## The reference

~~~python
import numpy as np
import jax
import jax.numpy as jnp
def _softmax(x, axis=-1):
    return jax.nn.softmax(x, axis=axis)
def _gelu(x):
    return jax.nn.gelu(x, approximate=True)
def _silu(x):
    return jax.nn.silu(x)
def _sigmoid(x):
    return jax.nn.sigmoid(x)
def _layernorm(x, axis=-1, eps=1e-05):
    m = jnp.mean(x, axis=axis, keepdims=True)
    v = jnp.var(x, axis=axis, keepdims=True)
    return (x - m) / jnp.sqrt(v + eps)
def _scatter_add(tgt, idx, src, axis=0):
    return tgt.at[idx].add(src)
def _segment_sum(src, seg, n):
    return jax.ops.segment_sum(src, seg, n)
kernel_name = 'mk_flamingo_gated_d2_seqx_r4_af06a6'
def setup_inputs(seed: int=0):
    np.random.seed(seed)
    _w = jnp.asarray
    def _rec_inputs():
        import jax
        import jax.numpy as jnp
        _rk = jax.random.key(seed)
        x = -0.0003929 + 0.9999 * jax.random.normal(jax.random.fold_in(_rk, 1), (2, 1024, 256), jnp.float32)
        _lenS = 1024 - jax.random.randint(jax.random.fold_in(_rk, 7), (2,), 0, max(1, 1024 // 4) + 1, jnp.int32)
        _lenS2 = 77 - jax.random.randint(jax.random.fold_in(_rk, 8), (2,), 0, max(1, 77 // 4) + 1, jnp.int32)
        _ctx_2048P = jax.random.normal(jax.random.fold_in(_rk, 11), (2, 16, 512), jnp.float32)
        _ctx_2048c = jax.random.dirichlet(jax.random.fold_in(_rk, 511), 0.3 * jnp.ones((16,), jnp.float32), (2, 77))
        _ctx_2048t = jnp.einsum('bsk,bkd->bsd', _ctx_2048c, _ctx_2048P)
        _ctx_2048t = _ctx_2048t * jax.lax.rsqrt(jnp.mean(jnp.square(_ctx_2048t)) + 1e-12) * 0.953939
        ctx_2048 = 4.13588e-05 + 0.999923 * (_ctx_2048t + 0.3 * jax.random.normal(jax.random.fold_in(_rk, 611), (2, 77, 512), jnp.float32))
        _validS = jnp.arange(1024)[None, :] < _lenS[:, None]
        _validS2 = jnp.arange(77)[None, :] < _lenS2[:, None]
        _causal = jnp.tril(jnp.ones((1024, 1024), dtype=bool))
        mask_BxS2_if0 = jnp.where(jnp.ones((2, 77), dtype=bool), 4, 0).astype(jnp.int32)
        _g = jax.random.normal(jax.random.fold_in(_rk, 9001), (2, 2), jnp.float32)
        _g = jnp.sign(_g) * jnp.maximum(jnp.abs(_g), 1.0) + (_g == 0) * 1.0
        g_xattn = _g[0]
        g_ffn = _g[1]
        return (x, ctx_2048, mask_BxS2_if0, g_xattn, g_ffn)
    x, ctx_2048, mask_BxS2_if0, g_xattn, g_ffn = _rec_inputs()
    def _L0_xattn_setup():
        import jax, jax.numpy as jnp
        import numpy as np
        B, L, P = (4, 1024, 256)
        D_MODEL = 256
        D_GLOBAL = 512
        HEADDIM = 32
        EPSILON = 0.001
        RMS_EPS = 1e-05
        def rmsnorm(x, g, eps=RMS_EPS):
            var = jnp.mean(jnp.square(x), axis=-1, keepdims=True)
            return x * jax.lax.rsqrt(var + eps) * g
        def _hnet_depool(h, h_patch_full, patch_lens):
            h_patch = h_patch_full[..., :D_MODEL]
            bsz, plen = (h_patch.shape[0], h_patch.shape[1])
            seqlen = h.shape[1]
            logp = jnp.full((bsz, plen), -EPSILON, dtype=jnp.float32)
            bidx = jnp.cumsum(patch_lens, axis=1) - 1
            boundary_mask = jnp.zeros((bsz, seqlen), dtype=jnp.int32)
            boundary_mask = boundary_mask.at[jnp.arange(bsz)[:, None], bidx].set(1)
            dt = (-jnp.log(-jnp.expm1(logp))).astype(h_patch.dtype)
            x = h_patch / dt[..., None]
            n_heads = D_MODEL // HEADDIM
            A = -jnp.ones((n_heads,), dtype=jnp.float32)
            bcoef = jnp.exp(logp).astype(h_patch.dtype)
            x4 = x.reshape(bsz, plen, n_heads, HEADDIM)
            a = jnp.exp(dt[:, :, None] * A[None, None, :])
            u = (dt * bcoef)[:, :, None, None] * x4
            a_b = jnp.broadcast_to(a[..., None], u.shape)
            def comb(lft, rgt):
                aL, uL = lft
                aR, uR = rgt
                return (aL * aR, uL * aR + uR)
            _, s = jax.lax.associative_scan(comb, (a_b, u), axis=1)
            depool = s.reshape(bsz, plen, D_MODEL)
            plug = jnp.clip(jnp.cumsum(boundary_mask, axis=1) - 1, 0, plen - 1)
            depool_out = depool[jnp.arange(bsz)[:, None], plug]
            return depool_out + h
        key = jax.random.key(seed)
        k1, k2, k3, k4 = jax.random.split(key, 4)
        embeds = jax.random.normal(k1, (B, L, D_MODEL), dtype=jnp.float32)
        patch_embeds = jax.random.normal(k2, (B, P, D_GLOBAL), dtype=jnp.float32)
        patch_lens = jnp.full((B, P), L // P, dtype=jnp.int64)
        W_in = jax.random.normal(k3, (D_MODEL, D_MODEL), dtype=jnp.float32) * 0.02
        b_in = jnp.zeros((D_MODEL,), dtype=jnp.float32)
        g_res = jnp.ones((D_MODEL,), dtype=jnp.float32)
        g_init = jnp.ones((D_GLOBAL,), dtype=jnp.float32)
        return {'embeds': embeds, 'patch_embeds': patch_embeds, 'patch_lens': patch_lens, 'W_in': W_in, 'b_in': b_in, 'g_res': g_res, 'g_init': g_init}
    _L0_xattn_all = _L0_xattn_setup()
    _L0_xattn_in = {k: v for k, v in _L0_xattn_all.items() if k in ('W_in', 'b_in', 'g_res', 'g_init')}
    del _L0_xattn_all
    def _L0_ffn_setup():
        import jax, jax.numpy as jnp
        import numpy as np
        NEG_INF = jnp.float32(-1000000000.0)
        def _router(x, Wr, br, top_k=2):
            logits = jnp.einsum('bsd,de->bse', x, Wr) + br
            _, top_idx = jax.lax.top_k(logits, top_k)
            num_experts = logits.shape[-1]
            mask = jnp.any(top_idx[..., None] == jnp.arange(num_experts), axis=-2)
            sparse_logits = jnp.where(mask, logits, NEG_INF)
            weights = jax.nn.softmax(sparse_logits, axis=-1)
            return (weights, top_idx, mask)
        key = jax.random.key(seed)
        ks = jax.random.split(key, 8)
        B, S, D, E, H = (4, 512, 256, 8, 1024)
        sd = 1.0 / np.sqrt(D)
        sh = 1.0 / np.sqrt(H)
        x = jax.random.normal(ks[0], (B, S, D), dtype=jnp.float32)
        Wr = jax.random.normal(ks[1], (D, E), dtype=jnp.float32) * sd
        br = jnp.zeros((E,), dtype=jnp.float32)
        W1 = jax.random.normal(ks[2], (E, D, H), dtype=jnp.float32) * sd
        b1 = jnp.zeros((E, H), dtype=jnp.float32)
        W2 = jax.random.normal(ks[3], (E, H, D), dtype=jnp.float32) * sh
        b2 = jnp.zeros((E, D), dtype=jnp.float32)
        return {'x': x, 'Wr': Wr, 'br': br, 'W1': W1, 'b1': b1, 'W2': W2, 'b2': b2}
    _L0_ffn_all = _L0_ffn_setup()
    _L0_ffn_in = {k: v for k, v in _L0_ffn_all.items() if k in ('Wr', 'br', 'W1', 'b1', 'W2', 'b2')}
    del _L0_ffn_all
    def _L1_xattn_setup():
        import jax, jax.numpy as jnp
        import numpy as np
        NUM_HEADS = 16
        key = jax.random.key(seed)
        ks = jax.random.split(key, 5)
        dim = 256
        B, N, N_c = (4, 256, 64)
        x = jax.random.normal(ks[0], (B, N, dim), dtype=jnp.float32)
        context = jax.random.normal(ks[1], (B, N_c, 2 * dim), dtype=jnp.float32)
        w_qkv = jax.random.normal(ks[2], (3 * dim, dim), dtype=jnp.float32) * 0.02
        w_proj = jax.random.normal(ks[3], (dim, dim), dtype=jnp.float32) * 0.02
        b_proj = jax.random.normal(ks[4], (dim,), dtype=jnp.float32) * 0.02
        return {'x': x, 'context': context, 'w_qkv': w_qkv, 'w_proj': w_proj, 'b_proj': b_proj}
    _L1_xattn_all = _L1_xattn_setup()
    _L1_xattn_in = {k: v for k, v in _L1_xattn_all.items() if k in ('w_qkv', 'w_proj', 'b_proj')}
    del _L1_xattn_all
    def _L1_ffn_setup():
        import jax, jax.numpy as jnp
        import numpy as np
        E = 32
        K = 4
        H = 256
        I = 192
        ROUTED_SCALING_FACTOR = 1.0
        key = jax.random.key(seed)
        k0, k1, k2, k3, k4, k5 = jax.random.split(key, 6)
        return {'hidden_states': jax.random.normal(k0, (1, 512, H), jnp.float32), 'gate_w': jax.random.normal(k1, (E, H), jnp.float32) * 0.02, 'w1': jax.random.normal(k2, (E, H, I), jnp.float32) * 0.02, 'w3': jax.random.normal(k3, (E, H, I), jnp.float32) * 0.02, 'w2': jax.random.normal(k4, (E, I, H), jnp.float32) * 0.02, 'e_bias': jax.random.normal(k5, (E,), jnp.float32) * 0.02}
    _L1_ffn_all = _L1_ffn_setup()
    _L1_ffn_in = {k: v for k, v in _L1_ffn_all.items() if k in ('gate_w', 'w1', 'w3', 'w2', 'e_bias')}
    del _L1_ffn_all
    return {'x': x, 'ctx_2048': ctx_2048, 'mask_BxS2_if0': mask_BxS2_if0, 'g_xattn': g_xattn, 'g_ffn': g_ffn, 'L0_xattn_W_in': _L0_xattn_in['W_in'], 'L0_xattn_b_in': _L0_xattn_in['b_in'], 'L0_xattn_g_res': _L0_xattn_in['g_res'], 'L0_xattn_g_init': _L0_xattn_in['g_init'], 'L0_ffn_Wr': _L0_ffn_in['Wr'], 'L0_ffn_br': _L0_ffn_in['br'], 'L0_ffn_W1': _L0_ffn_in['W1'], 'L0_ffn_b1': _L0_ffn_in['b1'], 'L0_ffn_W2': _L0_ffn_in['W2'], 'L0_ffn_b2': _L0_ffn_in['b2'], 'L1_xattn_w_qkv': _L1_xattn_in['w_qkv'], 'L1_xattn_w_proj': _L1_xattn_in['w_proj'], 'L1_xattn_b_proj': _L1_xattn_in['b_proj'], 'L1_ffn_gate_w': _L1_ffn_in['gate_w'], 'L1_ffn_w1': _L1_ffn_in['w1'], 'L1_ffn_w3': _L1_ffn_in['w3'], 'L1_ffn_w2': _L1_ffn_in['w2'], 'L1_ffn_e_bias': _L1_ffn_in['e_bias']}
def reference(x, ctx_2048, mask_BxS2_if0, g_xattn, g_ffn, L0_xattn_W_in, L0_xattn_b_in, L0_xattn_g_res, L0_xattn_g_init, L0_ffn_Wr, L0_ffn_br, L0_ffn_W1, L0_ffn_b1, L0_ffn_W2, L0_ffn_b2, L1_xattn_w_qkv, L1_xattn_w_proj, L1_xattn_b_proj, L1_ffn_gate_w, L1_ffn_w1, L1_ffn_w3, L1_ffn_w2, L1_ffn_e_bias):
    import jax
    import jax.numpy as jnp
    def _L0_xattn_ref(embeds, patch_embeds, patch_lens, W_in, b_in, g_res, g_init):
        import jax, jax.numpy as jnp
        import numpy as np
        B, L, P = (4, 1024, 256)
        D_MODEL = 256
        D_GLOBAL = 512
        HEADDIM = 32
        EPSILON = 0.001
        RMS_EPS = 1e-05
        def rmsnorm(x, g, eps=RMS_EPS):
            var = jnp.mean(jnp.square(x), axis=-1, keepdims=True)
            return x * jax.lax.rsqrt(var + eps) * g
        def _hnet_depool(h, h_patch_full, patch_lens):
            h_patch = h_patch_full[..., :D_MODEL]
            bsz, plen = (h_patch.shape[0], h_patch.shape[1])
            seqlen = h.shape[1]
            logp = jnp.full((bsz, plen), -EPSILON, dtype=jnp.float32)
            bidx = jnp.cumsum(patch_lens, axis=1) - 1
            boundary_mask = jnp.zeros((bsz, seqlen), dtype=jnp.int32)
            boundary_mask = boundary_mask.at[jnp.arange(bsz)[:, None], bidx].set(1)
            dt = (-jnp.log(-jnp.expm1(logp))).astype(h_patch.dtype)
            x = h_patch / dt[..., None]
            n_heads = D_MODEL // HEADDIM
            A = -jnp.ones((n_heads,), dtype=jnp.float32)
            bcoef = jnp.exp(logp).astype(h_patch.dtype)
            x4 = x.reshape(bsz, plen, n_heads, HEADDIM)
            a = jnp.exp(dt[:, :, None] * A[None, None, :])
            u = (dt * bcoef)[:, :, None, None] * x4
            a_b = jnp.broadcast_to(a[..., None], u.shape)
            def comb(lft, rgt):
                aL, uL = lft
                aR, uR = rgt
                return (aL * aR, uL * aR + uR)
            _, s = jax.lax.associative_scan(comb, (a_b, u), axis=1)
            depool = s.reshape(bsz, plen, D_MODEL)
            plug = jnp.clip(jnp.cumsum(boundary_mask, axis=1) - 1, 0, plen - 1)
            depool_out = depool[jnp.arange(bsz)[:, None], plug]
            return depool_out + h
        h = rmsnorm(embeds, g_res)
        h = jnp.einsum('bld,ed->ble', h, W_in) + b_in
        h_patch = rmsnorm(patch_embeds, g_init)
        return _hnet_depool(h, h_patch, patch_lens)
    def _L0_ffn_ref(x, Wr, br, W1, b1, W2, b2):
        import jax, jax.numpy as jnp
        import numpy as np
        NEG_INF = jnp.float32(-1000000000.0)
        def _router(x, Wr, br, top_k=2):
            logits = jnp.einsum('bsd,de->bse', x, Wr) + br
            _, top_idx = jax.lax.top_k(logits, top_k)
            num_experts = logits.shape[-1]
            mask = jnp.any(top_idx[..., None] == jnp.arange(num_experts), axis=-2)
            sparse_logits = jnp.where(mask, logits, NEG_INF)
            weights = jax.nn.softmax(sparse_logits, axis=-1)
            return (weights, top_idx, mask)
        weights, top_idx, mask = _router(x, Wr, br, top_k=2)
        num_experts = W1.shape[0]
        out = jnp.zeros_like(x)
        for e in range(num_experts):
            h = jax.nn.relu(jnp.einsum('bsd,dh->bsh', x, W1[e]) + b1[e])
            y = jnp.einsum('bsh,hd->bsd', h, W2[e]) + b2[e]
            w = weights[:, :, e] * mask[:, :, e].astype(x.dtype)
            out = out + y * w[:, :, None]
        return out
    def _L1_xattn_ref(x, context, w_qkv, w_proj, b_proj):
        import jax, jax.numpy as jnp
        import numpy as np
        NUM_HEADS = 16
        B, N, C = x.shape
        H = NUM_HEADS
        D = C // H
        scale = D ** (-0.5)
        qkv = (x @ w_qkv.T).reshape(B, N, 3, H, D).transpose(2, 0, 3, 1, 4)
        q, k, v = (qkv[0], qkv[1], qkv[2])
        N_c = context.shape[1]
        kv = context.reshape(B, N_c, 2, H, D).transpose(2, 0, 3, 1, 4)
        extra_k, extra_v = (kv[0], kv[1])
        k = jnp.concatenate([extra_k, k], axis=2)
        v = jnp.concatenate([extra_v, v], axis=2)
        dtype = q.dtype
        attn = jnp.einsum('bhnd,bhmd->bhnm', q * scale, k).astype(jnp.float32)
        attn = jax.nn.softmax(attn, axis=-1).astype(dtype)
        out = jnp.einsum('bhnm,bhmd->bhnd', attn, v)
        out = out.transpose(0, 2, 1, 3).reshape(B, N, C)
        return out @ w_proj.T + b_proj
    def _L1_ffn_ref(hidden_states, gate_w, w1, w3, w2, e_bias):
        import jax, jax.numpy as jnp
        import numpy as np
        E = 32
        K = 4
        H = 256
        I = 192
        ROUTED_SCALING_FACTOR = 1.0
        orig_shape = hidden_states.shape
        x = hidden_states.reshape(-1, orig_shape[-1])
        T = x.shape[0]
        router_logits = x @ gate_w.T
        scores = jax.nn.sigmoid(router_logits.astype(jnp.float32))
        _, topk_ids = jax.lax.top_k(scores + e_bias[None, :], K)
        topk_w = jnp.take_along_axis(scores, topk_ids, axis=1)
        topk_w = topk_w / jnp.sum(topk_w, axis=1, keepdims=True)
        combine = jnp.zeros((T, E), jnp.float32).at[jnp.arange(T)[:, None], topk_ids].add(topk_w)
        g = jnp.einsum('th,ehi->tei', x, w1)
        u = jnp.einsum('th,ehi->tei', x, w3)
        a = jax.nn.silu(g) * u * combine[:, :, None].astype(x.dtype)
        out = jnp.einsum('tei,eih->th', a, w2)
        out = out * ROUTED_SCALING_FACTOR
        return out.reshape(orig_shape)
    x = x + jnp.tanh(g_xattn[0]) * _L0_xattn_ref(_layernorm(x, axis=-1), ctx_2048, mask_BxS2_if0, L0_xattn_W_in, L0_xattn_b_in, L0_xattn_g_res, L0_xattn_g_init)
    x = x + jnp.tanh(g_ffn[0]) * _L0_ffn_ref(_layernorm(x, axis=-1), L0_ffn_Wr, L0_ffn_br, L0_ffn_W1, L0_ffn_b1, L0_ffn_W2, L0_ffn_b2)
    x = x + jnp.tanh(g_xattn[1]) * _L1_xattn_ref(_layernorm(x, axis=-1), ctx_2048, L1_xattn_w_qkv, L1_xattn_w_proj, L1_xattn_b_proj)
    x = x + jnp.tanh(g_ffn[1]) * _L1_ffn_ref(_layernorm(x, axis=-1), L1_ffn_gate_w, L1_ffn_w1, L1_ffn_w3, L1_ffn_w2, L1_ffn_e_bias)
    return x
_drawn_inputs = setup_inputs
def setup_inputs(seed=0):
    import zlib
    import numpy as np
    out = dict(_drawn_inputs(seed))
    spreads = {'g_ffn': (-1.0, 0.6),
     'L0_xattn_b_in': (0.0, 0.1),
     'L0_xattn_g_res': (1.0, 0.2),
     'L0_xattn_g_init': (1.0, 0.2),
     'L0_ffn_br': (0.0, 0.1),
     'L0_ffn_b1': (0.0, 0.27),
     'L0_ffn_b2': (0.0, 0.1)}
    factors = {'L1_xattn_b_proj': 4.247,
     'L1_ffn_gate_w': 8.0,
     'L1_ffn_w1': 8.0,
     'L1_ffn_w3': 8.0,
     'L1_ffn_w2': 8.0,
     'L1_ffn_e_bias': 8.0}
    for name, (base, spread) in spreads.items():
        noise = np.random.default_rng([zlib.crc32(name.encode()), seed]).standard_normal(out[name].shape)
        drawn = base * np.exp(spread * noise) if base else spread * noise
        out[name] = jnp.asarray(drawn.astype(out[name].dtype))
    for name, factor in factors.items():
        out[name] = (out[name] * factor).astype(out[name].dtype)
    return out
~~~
━━━━━━━━━━━━━━━━━━━━━━━━━━━━━━
> **Required action**:
Lines after the one containing "return jax.nn.silu(x)" are not part of the task. Output the entries exactly from their first line through that one.

> **Solved problem**:
## The reference

~~~python
import numpy as np
import jax
import jax.numpy as jnp
def _softmax(x, axis=-1):
    return jax.nn.softmax(x, axis=axis)
def _gelu(x):
    return jax.nn.gelu(x, approximate=True)
def _silu(x):
    return jax.nn.silu(x)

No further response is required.